Katy Barnard/ Mustang News

Faculty, staff and students filled Chumash Auditorium on Tuesday, when California State University Chancellor Timothy White held an open forum. Some attendees wore red shirts to support the California Faculty Association, while others donned duct tape and signs to show solidarity with ethnic studies, women’s and gender studies and more. Here’s what you missed.

Ethnic studies sophomore Jabemarvis Sanchez Williams

“In regards to the open forum, I felt like Chancellor White did a lot of redirecting. I was asking him a question about budgeting and funding for the Ethnic Studies Department, and he kind of just redirected me to another source, our president. And I felt as if, in certain circumstances, the Chancellor has more power in delegating funding than our president, and there’s a reason why I went to the CSU Chancellor for these questions besides our president because I haven’t been receiving a lot of success when contacting President Armstrong.”

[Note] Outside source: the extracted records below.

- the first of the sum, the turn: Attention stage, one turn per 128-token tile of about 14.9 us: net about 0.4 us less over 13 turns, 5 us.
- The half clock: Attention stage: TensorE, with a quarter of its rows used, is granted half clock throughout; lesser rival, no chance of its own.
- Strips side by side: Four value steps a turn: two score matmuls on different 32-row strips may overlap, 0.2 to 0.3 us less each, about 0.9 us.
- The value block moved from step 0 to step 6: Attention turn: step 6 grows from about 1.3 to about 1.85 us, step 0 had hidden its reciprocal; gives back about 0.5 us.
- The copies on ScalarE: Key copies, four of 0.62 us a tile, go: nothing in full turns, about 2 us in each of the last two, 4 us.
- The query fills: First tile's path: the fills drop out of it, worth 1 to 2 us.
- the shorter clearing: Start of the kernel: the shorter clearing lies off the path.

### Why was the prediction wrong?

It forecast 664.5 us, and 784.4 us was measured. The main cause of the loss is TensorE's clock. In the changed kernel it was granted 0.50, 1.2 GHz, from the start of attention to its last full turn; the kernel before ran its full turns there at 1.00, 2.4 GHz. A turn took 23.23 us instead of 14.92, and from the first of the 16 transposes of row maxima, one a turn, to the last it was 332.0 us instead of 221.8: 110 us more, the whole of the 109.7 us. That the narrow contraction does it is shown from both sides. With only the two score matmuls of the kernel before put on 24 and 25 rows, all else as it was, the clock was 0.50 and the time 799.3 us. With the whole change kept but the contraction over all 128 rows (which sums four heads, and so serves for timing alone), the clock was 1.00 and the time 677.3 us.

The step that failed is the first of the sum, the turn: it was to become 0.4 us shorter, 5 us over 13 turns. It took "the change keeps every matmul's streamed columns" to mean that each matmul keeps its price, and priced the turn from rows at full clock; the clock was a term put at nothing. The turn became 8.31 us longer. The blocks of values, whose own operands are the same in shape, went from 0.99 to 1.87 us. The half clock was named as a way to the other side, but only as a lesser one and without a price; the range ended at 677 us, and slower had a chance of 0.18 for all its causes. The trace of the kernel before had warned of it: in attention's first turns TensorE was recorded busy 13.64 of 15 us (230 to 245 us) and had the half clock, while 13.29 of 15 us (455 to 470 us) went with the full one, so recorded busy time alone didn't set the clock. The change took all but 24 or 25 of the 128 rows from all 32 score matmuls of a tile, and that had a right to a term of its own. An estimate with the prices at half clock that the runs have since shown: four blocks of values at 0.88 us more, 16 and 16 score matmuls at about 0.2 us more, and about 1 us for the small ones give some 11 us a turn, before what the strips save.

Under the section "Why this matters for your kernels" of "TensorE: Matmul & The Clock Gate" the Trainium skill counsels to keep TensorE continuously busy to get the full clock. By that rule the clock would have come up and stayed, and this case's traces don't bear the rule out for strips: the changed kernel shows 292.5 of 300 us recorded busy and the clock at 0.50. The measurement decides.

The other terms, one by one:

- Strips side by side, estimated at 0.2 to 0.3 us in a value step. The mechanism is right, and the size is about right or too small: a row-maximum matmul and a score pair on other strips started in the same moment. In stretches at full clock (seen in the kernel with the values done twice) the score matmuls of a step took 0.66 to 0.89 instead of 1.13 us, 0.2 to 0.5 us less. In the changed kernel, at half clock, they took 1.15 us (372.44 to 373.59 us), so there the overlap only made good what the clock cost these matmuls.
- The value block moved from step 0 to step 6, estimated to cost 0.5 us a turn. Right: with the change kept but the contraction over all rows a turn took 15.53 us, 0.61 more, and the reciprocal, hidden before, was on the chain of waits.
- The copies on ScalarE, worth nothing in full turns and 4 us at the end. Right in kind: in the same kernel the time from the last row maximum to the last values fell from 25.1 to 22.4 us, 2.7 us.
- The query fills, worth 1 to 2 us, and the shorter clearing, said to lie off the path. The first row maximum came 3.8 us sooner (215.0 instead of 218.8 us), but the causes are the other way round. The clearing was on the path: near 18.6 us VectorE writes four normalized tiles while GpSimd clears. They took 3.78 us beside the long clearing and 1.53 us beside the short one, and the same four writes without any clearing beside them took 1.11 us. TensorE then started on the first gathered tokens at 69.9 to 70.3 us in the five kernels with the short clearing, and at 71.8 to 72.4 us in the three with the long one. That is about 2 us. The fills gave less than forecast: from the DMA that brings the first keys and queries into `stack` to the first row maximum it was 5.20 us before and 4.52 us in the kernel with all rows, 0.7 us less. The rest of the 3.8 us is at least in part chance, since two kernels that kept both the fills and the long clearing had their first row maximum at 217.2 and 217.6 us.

Political science sophomore Matt Klepfer

“I thought the protest went really well. Certainly, the answers he provided us were not helpful in any way, but that really wasn’t the point. The point was to raise awareness to these issues facing queer studies, ethnic studies and women and gender studies. And I think we were very successful in doing that.”

History senior Sam Holzer

“I think today’s demonstration — today’s protest — and the three questions that Jabe, Matt and I got to ask was successful. I was most disappointed in Chancellor White’s deflection of the questions and of his kind of non-acknowledgement of a lot of the issues that face marginalized students on this campus. I appreciate him taking ally training, but I’d actually like to see significant policy changes at the California State level and across the CSU system. And he really addressed and talked about none of those, which was unfortunate. So I was most disappointed in his answers, but I thought that our actual demonstration and our questions were successful in actually raising those issues.”

Psychology sophomore Sena Agbemadon

“The reason I came out today was I think it’s important that Cal Poly has more diversity and representation in their courses and what they have to offer, and I really just came to support the larger cause.”

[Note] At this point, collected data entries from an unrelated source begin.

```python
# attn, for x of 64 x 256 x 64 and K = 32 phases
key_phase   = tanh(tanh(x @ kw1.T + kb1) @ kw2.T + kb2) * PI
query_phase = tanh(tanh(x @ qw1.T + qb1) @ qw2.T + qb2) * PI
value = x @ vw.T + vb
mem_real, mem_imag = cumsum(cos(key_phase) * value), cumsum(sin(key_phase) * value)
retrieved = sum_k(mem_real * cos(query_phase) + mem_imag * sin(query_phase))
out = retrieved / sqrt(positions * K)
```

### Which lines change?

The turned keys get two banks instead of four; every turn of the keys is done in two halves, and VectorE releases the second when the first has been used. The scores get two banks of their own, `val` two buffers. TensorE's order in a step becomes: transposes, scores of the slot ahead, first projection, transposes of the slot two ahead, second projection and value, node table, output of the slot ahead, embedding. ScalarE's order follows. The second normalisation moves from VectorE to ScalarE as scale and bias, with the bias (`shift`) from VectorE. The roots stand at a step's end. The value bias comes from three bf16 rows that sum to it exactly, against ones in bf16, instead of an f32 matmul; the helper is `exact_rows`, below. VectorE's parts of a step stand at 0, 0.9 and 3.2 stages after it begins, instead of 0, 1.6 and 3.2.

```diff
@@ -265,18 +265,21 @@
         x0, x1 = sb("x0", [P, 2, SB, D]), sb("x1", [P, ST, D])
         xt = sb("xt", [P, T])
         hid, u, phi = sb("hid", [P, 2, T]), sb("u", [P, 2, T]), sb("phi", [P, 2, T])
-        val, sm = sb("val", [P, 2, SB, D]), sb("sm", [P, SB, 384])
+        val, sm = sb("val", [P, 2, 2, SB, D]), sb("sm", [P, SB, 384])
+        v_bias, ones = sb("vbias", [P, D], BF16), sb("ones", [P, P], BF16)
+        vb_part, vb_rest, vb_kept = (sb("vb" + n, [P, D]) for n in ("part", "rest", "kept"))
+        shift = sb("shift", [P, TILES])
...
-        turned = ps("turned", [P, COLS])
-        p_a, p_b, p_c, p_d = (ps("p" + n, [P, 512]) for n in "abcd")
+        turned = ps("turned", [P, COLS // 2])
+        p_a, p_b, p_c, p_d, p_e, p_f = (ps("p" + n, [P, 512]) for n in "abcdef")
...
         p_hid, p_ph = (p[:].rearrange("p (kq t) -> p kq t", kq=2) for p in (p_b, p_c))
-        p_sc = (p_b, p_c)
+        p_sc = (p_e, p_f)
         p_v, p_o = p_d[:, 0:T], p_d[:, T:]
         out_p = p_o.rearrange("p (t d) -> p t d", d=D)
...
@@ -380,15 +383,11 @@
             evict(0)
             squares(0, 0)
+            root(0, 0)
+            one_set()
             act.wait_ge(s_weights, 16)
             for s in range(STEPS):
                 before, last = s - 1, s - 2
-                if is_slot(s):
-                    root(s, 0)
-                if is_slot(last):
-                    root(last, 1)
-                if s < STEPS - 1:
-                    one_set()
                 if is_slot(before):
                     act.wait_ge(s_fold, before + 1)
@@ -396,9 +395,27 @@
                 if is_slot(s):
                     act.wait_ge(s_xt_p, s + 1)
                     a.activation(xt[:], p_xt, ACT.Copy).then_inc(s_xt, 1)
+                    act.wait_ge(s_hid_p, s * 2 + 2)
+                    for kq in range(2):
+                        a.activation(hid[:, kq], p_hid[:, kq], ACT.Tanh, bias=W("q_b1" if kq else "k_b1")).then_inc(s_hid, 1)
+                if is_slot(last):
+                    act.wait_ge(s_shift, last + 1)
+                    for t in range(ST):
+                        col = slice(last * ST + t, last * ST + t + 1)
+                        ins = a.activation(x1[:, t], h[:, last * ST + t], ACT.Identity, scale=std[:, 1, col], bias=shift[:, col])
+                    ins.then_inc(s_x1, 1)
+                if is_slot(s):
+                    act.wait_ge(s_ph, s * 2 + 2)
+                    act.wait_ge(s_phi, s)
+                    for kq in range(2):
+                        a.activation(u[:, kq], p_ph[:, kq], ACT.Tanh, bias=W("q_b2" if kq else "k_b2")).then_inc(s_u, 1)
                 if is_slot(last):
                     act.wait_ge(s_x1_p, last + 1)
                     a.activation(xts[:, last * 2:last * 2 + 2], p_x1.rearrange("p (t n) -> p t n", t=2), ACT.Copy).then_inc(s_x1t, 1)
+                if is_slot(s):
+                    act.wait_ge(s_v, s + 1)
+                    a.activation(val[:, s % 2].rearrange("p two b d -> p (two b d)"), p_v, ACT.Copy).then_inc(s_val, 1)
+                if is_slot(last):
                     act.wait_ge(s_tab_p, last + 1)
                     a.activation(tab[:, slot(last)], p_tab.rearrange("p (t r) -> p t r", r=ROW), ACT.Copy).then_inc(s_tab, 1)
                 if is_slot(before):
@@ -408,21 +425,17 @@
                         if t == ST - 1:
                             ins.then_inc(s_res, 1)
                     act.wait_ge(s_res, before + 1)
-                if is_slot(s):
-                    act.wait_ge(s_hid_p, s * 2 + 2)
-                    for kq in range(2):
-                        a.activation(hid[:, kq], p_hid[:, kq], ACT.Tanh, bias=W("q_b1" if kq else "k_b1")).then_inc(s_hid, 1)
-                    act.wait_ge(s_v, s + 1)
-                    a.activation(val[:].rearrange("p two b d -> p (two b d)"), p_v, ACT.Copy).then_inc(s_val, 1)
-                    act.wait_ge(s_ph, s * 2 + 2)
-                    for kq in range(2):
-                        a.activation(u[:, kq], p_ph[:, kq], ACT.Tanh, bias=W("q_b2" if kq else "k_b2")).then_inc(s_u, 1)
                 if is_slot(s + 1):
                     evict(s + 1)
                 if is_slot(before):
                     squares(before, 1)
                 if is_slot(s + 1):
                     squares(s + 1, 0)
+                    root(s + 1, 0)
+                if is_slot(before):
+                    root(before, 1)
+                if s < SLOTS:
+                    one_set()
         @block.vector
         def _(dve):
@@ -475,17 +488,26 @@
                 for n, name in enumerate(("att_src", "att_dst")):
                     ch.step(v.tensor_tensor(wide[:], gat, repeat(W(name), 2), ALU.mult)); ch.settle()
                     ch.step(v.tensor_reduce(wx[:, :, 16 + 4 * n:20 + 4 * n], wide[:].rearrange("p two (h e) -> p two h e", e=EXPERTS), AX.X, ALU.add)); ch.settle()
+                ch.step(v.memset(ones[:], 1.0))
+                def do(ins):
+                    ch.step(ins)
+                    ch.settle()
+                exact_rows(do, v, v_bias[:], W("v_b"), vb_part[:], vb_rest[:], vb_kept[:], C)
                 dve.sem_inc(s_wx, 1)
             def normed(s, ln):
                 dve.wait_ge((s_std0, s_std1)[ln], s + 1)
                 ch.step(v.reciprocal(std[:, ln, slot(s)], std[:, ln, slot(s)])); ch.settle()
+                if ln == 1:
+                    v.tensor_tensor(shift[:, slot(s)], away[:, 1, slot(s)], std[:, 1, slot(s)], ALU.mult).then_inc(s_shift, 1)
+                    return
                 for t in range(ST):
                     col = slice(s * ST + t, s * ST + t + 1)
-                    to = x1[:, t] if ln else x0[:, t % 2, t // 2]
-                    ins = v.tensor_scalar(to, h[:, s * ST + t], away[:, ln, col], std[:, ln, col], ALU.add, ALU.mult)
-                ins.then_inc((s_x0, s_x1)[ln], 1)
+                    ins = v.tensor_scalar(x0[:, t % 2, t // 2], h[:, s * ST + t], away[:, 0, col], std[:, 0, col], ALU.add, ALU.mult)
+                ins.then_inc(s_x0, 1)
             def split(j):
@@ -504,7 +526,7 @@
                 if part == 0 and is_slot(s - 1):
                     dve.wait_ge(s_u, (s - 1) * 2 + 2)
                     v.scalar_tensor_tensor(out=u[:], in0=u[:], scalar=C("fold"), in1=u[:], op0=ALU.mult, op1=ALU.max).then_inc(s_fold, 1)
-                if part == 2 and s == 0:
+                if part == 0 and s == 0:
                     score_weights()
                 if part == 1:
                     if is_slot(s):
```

Child development sophomore Colleen Mayone 

“I’m here to support Mick and Matt and their attempt to change the way that we have ethnic studies, queer studies and women and gender studies curriculum in our school.”

Political science sophomore Mick Bruckner

“We want to make changes in curricular offerings at the CSU level to include women and gender studies, ethnic studies and queer studies in the CSU curriculum.”

Architecture freshman Caroline Ambrose

“I’m really excited. I haven’t been a part of something like this at Cal Poly before, and I think we have a group of people who are really dedicated to the cause. So, I’m excited to see how far we can go with this.”